Stored dataset items
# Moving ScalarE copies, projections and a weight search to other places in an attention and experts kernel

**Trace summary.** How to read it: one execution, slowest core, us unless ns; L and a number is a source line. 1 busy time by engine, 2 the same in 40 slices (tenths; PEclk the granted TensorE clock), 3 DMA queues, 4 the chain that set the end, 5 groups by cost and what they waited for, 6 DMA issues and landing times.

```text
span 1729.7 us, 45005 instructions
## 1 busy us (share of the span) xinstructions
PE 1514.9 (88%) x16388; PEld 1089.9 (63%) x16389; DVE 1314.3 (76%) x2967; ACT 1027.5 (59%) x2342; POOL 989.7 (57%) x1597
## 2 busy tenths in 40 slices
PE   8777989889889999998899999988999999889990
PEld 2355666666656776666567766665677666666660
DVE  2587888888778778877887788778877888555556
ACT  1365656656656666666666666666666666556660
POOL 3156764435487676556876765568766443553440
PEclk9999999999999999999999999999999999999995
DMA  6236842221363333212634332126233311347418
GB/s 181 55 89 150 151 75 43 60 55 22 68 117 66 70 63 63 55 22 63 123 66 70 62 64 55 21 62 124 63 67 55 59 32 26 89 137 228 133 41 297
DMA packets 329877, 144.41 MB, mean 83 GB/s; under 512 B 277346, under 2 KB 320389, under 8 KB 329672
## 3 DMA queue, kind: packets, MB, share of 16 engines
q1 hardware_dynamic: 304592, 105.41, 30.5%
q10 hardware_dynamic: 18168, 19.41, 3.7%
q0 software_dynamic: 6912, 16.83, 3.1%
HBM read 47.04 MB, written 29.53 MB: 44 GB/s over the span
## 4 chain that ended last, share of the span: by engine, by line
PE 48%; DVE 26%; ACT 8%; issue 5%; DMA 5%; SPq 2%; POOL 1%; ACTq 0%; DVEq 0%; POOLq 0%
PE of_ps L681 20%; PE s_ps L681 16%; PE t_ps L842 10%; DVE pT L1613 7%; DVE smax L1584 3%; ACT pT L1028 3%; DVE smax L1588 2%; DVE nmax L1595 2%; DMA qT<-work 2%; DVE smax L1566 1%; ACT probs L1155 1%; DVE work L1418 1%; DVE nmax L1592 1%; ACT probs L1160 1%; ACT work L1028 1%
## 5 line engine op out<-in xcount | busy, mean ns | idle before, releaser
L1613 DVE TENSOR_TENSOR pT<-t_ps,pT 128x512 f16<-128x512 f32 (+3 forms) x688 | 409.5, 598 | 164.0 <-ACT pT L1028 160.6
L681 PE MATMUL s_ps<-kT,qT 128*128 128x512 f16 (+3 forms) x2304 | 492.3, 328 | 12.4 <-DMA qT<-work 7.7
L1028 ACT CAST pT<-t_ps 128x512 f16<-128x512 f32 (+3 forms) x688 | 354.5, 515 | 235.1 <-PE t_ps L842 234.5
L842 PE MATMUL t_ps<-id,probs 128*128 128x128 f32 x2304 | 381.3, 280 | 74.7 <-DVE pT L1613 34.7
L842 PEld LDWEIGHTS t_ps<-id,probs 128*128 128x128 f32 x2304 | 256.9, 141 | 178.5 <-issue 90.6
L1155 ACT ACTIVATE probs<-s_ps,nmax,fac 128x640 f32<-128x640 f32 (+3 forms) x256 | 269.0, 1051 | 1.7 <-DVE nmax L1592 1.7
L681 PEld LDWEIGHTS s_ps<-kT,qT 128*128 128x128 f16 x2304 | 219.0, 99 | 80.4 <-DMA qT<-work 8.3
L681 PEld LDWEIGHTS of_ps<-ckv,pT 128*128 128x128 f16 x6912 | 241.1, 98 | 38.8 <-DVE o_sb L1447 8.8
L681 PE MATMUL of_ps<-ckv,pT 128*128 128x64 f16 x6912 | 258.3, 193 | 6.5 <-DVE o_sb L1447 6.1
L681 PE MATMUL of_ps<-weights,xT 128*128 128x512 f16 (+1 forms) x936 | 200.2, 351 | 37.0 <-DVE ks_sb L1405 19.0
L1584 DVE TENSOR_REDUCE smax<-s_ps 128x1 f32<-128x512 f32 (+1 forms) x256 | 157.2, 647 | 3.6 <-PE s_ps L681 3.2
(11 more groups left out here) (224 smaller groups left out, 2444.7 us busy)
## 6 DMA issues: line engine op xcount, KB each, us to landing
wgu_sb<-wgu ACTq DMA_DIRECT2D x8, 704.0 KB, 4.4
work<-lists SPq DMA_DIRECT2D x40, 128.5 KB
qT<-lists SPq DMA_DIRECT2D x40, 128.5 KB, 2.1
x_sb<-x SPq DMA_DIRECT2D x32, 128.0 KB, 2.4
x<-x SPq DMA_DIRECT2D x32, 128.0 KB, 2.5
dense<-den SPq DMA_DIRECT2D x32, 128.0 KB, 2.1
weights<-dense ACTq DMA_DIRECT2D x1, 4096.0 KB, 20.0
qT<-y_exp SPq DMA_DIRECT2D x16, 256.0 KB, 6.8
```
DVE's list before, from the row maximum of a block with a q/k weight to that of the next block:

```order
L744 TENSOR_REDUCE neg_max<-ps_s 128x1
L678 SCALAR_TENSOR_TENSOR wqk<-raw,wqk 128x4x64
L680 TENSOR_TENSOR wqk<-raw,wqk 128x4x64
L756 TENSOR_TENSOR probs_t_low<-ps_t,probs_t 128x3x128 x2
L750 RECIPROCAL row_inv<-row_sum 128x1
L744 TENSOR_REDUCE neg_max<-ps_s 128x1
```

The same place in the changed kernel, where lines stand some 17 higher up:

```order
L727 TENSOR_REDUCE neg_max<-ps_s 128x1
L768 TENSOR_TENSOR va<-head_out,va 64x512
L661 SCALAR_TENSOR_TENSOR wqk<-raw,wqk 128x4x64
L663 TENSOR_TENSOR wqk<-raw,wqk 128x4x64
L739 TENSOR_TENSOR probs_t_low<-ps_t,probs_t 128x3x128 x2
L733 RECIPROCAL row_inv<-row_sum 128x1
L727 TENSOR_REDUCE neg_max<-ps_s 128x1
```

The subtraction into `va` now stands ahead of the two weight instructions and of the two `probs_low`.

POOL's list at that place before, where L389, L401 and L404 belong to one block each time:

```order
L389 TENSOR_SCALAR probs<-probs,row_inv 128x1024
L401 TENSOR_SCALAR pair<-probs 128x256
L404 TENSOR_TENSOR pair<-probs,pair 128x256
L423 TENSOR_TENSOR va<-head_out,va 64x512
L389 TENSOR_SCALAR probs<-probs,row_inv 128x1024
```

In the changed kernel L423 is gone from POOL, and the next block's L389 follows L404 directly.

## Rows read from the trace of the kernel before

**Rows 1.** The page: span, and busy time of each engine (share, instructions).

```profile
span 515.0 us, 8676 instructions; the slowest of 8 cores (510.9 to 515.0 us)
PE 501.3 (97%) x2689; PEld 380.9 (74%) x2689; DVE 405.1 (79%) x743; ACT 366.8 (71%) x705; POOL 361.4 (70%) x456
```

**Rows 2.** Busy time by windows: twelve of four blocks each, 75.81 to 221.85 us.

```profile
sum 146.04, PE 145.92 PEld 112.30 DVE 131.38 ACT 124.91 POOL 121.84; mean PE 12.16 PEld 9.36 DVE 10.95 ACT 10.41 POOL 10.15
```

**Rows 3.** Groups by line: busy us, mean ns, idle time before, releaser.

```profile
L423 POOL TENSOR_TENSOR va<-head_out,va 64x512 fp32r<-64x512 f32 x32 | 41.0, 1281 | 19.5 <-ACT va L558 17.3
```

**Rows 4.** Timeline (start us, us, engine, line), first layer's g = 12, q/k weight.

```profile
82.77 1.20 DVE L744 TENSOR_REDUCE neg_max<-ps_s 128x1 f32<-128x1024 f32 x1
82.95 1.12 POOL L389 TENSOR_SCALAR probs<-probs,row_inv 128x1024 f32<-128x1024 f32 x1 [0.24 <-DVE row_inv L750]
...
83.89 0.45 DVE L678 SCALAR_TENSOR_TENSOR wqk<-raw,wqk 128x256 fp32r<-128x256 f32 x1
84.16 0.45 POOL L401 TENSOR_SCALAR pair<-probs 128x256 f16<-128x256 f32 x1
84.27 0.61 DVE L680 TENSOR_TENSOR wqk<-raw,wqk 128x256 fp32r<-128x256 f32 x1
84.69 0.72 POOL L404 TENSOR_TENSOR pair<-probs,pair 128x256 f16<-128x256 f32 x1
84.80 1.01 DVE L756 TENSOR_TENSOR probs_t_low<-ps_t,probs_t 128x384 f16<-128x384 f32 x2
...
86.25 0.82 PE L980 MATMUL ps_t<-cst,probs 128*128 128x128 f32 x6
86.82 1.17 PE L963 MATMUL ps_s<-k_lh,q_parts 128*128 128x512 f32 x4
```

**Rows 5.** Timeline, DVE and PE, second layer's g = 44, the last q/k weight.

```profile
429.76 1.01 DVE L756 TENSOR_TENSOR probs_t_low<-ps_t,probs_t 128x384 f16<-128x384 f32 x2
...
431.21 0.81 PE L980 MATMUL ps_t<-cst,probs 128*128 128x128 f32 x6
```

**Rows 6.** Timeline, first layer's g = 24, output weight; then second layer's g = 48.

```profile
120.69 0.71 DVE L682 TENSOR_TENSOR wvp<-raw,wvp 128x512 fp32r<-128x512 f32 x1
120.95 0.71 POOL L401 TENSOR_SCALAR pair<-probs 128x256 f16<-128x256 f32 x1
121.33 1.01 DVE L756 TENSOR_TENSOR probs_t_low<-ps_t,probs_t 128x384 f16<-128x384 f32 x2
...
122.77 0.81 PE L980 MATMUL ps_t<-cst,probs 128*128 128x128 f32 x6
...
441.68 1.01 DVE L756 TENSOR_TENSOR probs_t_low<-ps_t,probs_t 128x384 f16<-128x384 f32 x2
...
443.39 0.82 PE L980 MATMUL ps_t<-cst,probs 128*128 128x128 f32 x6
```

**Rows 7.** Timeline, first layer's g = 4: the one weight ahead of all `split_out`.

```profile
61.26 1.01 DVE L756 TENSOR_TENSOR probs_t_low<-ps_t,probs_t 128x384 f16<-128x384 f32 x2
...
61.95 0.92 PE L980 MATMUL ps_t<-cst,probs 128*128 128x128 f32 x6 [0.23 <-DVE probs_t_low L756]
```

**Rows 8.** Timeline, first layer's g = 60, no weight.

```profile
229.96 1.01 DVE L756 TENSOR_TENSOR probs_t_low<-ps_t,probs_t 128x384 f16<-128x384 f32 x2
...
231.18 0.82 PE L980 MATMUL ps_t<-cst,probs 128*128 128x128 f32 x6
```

▸ **Your goal**
Where a line above contains the string "RECIPROCAL", copy that line.

▸ **Solution for this problem**
L750 RECIPROCAL row_inv<-row_sum 128x1
L733 RECIPROCAL row_inv<-row_sum 128x1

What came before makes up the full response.